The petition we have seen lists a number of concerns ranging from failure by the company to provide safety equipment, compensation to five Malawian workers who had body parts severed by machinery in the line of duty and sharing accommodation between married male and female employees.

The petition is dated October 30 2017 and signed by 51 members of staff. In the petition the staff gave management up to January 1 2018 to address the concerns or face unspecified action.

Reads the petition in part: ‘We are forced to share a room which is three metres by four metres between two adults. In terms of privacy, there is no logic in two adults of the same sex sharing a room as one is deprived of his privacy.”

“Sometimes married couples are forced to share a room with an unmarried adult which is uncalled for, according to Malawian culture and values.

“Safety is highly compromised such that as we are writing this, more than five people have lost their body parts due to non-availability of Personal Protective Equipment (PPE). To date, these injured employees have not been compensated or given better treatment apart from an Indian worker who was flown abroad for better treatment.”

Henri Njoloma, chief executive officer of Green Belt Initiative (GBI) which is Malawi government’s organ holding 40 percent stakes in the joint venture company, admitted in a telephone interview on Tuesday having been served with the petition.

The majority 60 percent of shareholding is held by the Government of India.

Said Njoloma: “Yes, I am aware of the petition in question which reached our office. As part of the board running the company, we held preliminary discussions on the matter.  We duly referred the matter to Ministry of Labour. The problem we have is that the company is in its formative stage hence it does not have a fully fledged executive management.”

He said the company was being run by shareholders a situation which was creating some kind of conflict at times.

“But we hope things will improve as we are now recruiting a CEO and other senior management positions,” said Njoloma.

The clashes between staff and management emerged mid last year when local staff blamed management for importing labourers from India whom they [Malawian staff] claimed were being remunerated better than locals doing the same job.

We could not talk to the company’s chairperson Selish Bedigri who was said to be in India.

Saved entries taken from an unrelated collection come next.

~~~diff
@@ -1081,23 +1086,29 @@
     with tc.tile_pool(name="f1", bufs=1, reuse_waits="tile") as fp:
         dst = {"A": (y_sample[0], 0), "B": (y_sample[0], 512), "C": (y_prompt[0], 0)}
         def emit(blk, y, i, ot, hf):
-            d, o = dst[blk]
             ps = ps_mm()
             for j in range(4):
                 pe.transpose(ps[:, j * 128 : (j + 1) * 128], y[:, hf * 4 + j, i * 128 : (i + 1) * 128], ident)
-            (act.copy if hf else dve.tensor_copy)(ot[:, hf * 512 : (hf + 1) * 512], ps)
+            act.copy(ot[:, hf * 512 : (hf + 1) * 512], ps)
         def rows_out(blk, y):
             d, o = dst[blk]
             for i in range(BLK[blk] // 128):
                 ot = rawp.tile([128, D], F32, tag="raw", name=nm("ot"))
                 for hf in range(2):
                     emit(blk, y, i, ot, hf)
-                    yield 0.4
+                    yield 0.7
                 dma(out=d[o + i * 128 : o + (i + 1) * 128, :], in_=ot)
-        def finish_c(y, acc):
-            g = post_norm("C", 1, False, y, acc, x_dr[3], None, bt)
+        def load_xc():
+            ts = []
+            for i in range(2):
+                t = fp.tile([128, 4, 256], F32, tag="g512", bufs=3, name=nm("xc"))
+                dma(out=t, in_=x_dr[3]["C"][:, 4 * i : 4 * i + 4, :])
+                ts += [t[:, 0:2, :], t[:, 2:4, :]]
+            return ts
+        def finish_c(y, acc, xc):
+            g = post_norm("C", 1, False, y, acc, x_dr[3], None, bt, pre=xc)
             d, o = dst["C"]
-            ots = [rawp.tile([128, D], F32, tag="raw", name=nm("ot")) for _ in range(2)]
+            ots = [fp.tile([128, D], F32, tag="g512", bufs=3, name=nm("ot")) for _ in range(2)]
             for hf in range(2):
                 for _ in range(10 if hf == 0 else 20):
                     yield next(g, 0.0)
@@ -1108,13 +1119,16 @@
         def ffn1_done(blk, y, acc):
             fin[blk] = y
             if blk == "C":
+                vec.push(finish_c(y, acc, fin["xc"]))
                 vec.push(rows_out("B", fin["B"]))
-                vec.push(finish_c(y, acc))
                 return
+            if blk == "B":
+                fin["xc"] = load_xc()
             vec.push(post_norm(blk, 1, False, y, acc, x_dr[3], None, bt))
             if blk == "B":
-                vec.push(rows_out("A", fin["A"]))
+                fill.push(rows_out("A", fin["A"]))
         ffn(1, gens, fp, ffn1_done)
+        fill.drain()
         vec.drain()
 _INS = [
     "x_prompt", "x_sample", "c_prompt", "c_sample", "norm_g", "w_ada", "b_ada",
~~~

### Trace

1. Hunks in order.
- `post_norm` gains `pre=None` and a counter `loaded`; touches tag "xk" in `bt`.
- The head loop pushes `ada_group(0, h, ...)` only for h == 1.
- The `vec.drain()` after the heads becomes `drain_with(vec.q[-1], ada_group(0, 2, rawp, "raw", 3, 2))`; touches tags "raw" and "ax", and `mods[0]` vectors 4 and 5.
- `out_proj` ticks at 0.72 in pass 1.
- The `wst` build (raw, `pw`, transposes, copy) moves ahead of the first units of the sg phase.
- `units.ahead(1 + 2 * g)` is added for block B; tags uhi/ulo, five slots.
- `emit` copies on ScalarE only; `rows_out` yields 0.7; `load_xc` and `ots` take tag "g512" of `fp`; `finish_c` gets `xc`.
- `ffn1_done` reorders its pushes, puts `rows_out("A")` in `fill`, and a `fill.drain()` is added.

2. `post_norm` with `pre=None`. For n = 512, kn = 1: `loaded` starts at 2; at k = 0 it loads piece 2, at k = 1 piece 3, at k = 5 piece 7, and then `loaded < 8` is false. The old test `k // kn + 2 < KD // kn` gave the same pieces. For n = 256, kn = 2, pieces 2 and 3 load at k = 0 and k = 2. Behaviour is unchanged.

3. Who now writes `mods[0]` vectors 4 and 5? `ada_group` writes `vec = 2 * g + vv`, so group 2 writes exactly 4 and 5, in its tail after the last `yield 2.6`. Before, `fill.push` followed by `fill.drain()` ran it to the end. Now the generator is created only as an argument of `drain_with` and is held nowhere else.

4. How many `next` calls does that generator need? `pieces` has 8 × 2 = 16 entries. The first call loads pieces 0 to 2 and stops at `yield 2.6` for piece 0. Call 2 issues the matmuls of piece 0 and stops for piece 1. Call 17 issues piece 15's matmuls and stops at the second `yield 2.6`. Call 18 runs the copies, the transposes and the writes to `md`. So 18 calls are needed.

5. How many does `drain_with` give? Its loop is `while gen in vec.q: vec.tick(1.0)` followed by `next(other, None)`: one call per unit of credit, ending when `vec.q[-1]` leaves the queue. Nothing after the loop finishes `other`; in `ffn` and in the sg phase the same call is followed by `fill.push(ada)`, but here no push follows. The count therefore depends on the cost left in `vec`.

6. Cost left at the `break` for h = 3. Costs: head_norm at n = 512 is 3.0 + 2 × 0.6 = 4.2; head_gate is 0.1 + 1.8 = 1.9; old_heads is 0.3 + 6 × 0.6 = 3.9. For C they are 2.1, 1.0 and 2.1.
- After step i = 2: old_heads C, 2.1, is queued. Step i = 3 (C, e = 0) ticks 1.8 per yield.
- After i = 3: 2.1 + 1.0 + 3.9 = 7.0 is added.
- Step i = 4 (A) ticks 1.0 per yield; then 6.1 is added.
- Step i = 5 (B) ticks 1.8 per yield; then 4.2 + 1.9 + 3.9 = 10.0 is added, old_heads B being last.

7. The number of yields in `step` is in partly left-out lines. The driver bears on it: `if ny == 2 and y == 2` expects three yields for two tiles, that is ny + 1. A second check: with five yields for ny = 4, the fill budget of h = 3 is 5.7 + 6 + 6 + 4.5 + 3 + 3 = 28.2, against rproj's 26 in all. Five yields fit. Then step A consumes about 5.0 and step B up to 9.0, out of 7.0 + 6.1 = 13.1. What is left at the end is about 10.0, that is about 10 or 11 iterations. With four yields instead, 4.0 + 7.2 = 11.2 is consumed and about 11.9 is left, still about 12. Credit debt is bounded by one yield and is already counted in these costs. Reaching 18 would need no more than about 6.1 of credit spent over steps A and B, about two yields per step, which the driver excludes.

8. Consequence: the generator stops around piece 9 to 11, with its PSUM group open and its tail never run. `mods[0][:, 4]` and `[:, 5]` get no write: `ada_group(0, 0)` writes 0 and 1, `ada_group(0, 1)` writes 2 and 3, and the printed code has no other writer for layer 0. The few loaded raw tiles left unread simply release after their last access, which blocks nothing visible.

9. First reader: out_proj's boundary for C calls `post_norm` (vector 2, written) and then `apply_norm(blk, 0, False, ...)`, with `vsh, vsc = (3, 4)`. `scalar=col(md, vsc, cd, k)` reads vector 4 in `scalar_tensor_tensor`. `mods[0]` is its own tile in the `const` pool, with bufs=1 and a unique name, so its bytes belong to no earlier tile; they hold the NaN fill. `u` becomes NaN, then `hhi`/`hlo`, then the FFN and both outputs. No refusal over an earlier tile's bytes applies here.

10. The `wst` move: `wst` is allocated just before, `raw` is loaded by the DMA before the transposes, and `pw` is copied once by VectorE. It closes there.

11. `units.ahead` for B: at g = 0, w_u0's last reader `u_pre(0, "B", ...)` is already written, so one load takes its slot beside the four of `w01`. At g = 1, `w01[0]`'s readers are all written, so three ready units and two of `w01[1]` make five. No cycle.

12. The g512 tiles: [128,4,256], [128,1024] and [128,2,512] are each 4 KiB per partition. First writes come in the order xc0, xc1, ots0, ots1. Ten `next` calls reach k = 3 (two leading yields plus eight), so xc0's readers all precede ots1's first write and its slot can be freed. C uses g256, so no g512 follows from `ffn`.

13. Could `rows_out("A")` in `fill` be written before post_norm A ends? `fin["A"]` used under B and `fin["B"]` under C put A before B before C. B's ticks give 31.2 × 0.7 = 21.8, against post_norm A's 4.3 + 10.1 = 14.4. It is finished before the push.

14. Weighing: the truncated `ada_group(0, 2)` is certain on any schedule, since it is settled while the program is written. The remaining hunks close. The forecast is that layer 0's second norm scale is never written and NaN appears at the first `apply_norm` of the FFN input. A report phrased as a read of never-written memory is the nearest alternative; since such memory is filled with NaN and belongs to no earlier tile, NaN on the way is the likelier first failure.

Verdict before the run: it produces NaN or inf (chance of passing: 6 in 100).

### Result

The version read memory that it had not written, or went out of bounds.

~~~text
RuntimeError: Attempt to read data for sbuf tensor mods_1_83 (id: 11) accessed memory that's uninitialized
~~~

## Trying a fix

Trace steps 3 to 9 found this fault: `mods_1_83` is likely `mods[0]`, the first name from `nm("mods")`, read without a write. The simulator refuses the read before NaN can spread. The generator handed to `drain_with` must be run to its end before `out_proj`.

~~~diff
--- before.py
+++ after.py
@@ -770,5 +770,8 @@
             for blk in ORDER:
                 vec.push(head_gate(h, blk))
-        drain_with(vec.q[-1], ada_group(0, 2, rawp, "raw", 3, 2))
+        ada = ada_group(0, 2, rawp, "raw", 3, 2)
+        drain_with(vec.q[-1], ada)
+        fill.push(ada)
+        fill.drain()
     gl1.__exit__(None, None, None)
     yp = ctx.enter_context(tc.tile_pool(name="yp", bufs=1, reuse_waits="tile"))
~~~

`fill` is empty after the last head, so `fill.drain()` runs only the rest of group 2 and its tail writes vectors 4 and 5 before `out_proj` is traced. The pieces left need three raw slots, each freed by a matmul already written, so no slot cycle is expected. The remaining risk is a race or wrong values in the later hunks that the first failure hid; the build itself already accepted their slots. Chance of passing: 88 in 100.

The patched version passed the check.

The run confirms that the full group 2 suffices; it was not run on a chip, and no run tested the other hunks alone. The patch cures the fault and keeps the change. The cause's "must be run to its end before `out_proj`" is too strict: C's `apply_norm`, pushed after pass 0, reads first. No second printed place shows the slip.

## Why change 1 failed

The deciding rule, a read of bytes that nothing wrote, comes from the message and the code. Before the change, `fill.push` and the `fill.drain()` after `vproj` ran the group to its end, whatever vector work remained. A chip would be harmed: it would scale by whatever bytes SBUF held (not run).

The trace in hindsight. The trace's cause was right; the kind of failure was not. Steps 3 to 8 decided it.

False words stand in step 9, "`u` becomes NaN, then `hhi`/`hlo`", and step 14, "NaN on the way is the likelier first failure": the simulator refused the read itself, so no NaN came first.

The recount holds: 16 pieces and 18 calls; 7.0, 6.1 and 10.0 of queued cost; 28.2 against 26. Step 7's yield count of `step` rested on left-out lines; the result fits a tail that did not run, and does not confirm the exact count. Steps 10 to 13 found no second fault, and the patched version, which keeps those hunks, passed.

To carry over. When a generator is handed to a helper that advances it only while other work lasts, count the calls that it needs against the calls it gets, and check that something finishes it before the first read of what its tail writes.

The Malawi Congress of Trade Unions (MCTU) president Luther Mambala in a telephone interview on Tuesday blamed the company for the manner it was handling staff, saying it was a violation of the country’s labour laws and breach of constitutional obligations.

“The staff are being kept in dormitories as if they are in a boarding school. That is not acceptable. These people have families and their privacy should not be compromised. The mere fact that the staff at the company are not offered formal contracts clearly spelling out terms and conditions and not putting them on a pension scheme is a gross violation of the laws of this country.”

The new Pension Act stipulates that pension schemes are mandatory.

Added Mambala: “By paying staff by hand not through banks, the government is losing out on tax. How is paye (Pay As You Earn) deducted from the salaries?”

He said his organisation would task the labour union for sugarcane companies to engage the company management on its behalf in order to make a case for the staff who are facing challenges.

Minister of Labour and Manpower Development Francis Kasaila on Tuesday denied any knowledge on the matter and referred Weekend Nation to labour commissioner Hlalerwayo Nyangulu.

Nyangulu in response said: “I am aware of this issue because it was indeed referred to my office last year. I tasked the district labour officer in Salima to investigate the issues. But we are yet to get a report as to what exactly is happening.

“The problem is that sometimes workers seem not to know where to report issues but had it been that it was reported to our district office we would have known the issues earlier. We will, therefore, get in touch with the district office to find out the situation on the ground.”